UITWERKINGEN
13.1 Wat is machinaal leren
Van deze oplossing zijn vele uitwerkingen mogelijk. Mogelijke attributen en
bijbehorende attribuutwaarden zijn:
Tabel 13.1.3 Attributen en attribuutwaarden
attribuut | attribuutwaarden |
banksaldo | reële positieve en negatieve getallen met twee cijfers achter de komma |
schulden op andere rekeningen | reële getallen met twee cijfers achter de komma |
tijd dat cliënt relatie heeft met de bank | tijd in dagen |
geslacht | man of vrouw |
getrouwd, geregistreerd partner of samenwonend | ja of nee |
leeftijd | aantal jaren |
inkomen | reële getallen met twee cijfers achter de komma |
woonplek | postcode-aanduiding: reeksen van vier cijfers en twee letters |
beroep | lijst met mogelijke beroepen |
dienstverband | geen, vast of tijdelijk |
levensverzekering | wel, niet |
Naast bovenstaande zijn nog vele andere attributen te bedenken die mogelijk een relatie hebben met de kredietwaardigheid van nieuwe cliënten van de bank. Wil de bank een machinaal leren algoritme toepassen op zijn huidige gegevensverzameling, dan kan het alleen de gegevens gebruiken die zijn opgeslagen, en mogelijk zitten een aantal van bovenstaande daar niet bij.

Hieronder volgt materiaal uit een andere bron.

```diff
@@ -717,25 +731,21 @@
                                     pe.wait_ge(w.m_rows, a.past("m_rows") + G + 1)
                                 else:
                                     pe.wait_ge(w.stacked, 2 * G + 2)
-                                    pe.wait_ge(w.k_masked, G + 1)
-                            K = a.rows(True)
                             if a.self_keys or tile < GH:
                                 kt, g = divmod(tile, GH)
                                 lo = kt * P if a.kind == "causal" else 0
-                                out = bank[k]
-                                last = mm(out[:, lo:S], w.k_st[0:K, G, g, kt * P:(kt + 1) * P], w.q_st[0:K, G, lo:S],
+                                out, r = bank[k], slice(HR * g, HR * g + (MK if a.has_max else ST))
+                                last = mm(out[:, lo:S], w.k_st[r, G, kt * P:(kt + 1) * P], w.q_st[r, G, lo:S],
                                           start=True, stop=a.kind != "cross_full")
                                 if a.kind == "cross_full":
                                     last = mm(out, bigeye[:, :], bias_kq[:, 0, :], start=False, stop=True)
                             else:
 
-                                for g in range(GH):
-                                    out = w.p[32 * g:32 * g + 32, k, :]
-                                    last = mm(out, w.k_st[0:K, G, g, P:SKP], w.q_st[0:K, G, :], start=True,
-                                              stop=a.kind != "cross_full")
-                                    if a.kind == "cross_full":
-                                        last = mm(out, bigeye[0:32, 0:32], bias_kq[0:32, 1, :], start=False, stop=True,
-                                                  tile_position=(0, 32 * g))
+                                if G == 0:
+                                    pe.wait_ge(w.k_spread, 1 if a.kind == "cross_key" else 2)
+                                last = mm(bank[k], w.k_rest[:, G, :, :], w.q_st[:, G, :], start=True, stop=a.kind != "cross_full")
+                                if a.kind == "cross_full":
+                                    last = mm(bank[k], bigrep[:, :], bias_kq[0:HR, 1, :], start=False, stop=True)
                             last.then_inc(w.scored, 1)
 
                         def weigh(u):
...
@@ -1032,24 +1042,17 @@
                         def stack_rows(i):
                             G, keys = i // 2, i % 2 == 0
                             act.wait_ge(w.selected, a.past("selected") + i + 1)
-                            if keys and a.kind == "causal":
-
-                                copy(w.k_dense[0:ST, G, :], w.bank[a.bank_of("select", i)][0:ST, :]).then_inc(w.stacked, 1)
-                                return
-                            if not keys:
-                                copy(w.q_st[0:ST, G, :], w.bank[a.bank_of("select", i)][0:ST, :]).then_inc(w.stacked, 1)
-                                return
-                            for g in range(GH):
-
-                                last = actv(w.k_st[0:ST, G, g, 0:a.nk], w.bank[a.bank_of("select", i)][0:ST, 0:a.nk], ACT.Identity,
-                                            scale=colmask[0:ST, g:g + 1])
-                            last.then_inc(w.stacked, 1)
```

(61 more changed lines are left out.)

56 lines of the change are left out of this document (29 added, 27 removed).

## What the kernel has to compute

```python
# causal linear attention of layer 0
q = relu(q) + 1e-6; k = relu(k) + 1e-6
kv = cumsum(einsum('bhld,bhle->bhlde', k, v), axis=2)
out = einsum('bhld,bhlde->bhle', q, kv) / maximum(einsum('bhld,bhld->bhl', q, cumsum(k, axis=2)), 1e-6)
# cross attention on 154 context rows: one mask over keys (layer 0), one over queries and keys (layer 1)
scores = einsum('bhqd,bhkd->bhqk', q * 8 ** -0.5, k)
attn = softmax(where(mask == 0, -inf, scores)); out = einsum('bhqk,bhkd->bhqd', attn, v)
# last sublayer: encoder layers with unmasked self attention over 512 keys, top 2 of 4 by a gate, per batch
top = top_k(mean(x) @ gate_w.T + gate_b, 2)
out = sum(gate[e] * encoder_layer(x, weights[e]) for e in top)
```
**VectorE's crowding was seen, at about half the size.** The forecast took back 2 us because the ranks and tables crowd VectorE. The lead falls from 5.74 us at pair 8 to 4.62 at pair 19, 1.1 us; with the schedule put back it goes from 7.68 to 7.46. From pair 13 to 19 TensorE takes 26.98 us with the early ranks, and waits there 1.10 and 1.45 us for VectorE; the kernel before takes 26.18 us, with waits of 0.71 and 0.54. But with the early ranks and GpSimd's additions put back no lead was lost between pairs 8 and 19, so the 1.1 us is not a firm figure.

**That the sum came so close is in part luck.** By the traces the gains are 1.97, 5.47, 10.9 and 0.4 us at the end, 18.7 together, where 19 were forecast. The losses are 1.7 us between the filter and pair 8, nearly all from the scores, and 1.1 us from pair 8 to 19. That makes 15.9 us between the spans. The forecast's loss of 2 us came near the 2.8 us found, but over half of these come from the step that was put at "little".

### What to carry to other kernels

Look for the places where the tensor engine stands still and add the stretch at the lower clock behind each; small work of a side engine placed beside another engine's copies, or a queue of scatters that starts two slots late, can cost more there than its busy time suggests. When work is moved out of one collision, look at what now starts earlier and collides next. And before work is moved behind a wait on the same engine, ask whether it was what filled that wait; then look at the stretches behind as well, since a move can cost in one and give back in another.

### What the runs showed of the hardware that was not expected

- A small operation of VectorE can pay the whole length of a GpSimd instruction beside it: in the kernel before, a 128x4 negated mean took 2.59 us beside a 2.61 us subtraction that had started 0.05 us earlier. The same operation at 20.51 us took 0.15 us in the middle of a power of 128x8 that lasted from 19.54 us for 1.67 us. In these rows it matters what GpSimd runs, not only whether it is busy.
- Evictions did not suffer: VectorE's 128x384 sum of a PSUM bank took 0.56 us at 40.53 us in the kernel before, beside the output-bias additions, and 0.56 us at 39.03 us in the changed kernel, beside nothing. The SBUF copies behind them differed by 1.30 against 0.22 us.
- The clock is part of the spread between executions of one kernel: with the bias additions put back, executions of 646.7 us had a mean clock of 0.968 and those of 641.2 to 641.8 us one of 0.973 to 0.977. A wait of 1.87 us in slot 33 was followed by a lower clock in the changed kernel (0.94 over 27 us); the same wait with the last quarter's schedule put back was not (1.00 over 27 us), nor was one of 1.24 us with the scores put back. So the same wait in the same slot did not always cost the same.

Als een machinaal leren algoritme korte tijd is getraind, dan zal in het algemeen de
prestatie op de trainingset hoger zijn dan de prestatie op de testset. Langer leren kan de
prestatie verhogen.
Als de prestatie op de testset even hoog is als de prestatie op de trainingset, dan hebben
beide sets dezelfde karakteristieken en is het algoritme perfect getraind. Dergelijke
situaties kunnen voorkomen als er een eindig aantal verschillende voorbeelden bestaat. Als
het aantal voorbeelden heel groot of oneindig is, dan zal een dergelijke prestatie nooit
worden gehaald.
Met n = 2 wordt de gegevensverzameling met 100 voorbeelden in tweeën gedeeld en wordt twee keer op het ene deel getraind en op het andere deel getest.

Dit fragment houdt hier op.